The SUNY facility and the eventual opening of an upstate chapter, once my mother and sister had relocated to Syracuse, were not things I would have envisioned in my mother’s future. Born in 1929, raised in Syracuse during World War II, she gave up her early work as a teacher to have a family. She struggled for much of her adult life with the burden of raising six kids with no money. There were times she was, literally, about to go insane. Then, when she was fifty and her children were out the door—either in school, playing ball, or getting into some manageable degree of trouble—she went to work. Her job as a supervisor of a marketing research firm, operating on the floor of a local shopping mall, was just right.

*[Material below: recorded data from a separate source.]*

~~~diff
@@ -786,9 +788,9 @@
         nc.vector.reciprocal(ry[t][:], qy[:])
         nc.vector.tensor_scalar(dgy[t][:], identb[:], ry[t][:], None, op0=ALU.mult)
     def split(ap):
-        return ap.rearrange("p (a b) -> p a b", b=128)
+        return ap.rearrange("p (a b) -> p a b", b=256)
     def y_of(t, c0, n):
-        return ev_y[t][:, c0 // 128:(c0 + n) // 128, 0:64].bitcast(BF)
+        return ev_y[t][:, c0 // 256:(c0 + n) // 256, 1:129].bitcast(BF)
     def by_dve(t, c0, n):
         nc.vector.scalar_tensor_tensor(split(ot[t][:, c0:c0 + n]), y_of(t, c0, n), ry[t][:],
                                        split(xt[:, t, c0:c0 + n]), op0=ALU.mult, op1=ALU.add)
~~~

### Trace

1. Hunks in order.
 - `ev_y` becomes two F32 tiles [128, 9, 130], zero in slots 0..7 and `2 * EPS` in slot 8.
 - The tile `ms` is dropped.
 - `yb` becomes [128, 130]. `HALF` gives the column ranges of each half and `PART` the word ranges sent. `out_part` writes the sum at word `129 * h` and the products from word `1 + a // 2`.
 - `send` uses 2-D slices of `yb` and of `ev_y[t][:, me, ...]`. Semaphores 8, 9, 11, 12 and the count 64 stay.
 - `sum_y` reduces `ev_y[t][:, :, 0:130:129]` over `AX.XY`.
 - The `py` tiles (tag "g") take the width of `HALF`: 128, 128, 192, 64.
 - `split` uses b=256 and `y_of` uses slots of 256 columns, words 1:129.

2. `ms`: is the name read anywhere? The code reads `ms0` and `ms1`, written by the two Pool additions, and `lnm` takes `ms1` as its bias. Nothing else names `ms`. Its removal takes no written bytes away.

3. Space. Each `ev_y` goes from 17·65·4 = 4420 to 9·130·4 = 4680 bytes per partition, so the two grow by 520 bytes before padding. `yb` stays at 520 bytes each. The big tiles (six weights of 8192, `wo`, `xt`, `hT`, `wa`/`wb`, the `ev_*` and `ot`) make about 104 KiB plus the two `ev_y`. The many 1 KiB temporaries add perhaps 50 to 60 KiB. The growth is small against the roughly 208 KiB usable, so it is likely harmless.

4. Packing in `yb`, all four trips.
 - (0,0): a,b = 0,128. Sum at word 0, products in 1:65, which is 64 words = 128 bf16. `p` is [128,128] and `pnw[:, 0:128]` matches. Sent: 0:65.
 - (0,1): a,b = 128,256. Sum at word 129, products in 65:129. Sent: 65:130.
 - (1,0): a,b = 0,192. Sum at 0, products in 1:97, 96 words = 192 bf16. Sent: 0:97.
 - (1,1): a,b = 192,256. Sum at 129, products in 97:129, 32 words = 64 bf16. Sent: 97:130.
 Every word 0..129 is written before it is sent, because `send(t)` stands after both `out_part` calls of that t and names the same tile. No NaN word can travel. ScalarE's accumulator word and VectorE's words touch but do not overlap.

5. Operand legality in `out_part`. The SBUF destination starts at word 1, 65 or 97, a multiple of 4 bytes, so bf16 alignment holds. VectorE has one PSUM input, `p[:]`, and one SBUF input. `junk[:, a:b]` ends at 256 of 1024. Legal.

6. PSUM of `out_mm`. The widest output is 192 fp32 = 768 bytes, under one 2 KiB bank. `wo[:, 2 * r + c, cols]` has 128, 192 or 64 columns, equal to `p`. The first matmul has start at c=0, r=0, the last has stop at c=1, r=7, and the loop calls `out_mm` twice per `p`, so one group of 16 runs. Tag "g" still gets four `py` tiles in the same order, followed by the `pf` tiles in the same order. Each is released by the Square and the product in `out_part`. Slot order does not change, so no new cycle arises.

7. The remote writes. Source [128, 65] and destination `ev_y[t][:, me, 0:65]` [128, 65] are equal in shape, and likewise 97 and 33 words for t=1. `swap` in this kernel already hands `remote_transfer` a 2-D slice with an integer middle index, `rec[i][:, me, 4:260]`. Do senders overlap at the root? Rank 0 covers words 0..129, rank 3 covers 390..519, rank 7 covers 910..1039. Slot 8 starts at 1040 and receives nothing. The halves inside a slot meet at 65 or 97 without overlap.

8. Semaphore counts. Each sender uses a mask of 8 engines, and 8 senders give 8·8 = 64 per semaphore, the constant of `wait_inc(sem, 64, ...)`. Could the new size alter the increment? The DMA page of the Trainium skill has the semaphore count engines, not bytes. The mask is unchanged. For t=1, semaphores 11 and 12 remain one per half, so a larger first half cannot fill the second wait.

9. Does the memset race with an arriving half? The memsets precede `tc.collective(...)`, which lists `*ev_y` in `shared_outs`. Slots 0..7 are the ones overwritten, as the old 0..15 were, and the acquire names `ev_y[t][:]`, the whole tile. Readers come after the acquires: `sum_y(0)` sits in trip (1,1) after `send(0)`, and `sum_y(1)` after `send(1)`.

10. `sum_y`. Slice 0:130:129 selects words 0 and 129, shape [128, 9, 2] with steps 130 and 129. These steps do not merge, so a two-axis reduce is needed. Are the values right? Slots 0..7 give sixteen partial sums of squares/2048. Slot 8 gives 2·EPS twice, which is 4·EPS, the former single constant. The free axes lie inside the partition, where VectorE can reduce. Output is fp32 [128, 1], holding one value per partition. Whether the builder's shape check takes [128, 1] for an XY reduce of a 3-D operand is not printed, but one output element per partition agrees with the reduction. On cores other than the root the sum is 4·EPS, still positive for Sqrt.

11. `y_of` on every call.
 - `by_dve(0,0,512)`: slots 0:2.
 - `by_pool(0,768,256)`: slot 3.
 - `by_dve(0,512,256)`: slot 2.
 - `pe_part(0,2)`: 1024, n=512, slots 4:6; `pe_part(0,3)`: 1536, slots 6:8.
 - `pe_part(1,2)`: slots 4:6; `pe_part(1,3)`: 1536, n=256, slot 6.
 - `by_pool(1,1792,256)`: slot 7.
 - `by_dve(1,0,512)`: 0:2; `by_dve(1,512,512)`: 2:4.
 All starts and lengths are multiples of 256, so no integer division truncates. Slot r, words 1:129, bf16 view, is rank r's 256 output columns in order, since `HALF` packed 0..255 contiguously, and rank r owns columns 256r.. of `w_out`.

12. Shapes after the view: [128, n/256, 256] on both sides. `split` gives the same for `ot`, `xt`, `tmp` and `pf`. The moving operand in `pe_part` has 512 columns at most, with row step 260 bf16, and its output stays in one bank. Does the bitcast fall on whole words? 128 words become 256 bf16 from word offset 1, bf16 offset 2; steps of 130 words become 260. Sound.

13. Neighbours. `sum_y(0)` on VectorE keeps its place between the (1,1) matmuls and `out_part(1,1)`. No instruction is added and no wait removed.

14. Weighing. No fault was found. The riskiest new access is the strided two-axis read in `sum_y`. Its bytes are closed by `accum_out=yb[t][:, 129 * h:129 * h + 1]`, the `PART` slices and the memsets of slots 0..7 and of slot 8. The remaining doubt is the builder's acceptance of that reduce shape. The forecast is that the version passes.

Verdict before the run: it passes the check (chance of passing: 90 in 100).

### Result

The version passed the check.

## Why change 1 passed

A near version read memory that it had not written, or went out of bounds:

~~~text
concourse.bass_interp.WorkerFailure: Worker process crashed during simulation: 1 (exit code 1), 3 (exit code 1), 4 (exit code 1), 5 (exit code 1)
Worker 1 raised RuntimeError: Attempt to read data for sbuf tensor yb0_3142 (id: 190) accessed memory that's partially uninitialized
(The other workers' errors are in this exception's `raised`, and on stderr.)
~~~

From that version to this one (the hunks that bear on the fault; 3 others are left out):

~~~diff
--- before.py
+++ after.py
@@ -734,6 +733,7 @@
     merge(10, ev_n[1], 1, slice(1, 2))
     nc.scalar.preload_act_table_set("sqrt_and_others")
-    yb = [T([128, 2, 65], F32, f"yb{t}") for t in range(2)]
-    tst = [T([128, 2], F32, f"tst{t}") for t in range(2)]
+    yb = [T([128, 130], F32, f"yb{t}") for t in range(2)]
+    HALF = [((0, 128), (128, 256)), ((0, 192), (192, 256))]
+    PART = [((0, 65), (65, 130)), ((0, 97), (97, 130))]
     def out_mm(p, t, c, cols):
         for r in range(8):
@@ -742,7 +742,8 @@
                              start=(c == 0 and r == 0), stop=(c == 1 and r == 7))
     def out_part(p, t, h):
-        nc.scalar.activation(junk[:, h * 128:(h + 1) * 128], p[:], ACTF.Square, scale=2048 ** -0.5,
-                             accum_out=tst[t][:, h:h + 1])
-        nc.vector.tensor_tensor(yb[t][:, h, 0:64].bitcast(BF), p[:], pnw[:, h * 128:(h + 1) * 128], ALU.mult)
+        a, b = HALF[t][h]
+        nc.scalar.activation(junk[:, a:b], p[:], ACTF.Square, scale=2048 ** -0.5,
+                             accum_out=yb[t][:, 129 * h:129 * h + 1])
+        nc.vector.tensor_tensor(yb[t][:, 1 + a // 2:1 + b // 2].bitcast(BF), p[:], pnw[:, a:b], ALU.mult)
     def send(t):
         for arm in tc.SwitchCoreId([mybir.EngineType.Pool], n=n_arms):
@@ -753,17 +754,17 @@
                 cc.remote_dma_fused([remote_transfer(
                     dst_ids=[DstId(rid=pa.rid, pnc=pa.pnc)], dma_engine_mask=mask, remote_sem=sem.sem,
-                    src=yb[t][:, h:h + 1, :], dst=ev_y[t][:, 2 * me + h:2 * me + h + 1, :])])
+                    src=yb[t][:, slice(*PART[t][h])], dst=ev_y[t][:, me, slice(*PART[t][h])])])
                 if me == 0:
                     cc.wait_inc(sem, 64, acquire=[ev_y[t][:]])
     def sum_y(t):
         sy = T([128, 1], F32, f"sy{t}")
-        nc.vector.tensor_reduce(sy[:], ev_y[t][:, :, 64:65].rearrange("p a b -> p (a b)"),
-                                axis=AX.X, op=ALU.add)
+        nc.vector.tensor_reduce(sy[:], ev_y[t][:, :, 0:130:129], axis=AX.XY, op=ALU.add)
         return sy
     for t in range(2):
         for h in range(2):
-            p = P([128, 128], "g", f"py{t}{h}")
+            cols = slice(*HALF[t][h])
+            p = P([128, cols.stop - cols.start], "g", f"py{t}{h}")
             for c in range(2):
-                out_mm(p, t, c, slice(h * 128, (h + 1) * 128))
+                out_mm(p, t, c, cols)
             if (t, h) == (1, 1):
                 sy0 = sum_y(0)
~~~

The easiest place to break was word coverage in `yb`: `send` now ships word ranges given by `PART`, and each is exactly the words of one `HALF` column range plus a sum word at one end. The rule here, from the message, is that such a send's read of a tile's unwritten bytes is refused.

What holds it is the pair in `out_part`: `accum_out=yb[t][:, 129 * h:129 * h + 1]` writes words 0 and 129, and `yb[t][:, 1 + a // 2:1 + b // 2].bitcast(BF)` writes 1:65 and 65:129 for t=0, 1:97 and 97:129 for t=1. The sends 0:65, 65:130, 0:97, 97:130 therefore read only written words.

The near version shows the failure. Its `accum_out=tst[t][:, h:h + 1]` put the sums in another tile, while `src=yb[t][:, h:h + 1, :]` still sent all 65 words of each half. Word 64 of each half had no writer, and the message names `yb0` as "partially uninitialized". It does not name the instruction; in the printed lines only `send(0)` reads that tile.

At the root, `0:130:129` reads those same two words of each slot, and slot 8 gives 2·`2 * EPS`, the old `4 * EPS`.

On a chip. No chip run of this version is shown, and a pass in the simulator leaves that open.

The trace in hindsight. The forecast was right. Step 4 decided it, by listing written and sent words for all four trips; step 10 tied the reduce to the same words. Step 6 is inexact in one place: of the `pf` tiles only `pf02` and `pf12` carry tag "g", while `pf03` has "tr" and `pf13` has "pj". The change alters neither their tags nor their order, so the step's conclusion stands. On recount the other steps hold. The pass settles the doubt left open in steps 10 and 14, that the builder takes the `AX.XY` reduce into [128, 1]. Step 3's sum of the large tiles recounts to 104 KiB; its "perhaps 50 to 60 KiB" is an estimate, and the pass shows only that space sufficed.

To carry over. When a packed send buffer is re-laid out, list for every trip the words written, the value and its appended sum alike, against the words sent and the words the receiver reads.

But while my father’s death in 1983 floored my mother, it also freed her. Gone from her life, permanently, were the haunting questions of what would become of them, as a couple, and of her as a woman in middle age if their marriage finally died. Instead, it was he who died. And with him went the fear, the mystery, and the fantasy of her own future. In the years after his death, my brothers and I had some success, and that certainly helped launch my mother’s fund, as it was understood that we would share certain duties to raise money for my mom. My sister Beth has made the quest for a breast cancer cure her life’s work as well. Over the years, we began to joke about how my mother had become a bigger celebrity than any of her sons. We joked that she’d push any of us off a cliff for a photo op, now that she was the “celebrity.”
Over the years, the fund has matured. My brothers and I are middle-aged men ourselves now. Perhaps, up in Syracuse, we can still pull in a crowd to the charity’s banquet or golf match, but my family’s name, in terms of its celebrity quotient on Long Island, has waned. However, the Carol M. Baldwin Breast Cancer Research Fund is, to me, a great second act. Although my mother appreciated not only my father’s role as a pillar of our community but also his place in the hearts of his children, I think that she wanted something to be remembered for, too, just as we had dedicated the Massapequa High School auditorium for my dad. I am close to shedding tears as I write this: he never could have done all that he did if it weren’t for her. Never. None of her children could have achieved what they achieved without her contribution as well. All men want some degree of accomplishment. Women do, too.
The tense relationship I had with my mother throughout much of my childhood cast a shadow over many of my relationships over the years. But since my father’s death and the organization of “The Fund,” as we call it, I have enjoyed a far better rapport with her. She wanted to be on an equal footing with him in the eyes of her children. Once that was realized, she actually became happy again. And seeing her change, watching her become so purposeful and fulfilled, made me very happy as well. I love you, Mom. And I am so proud of you.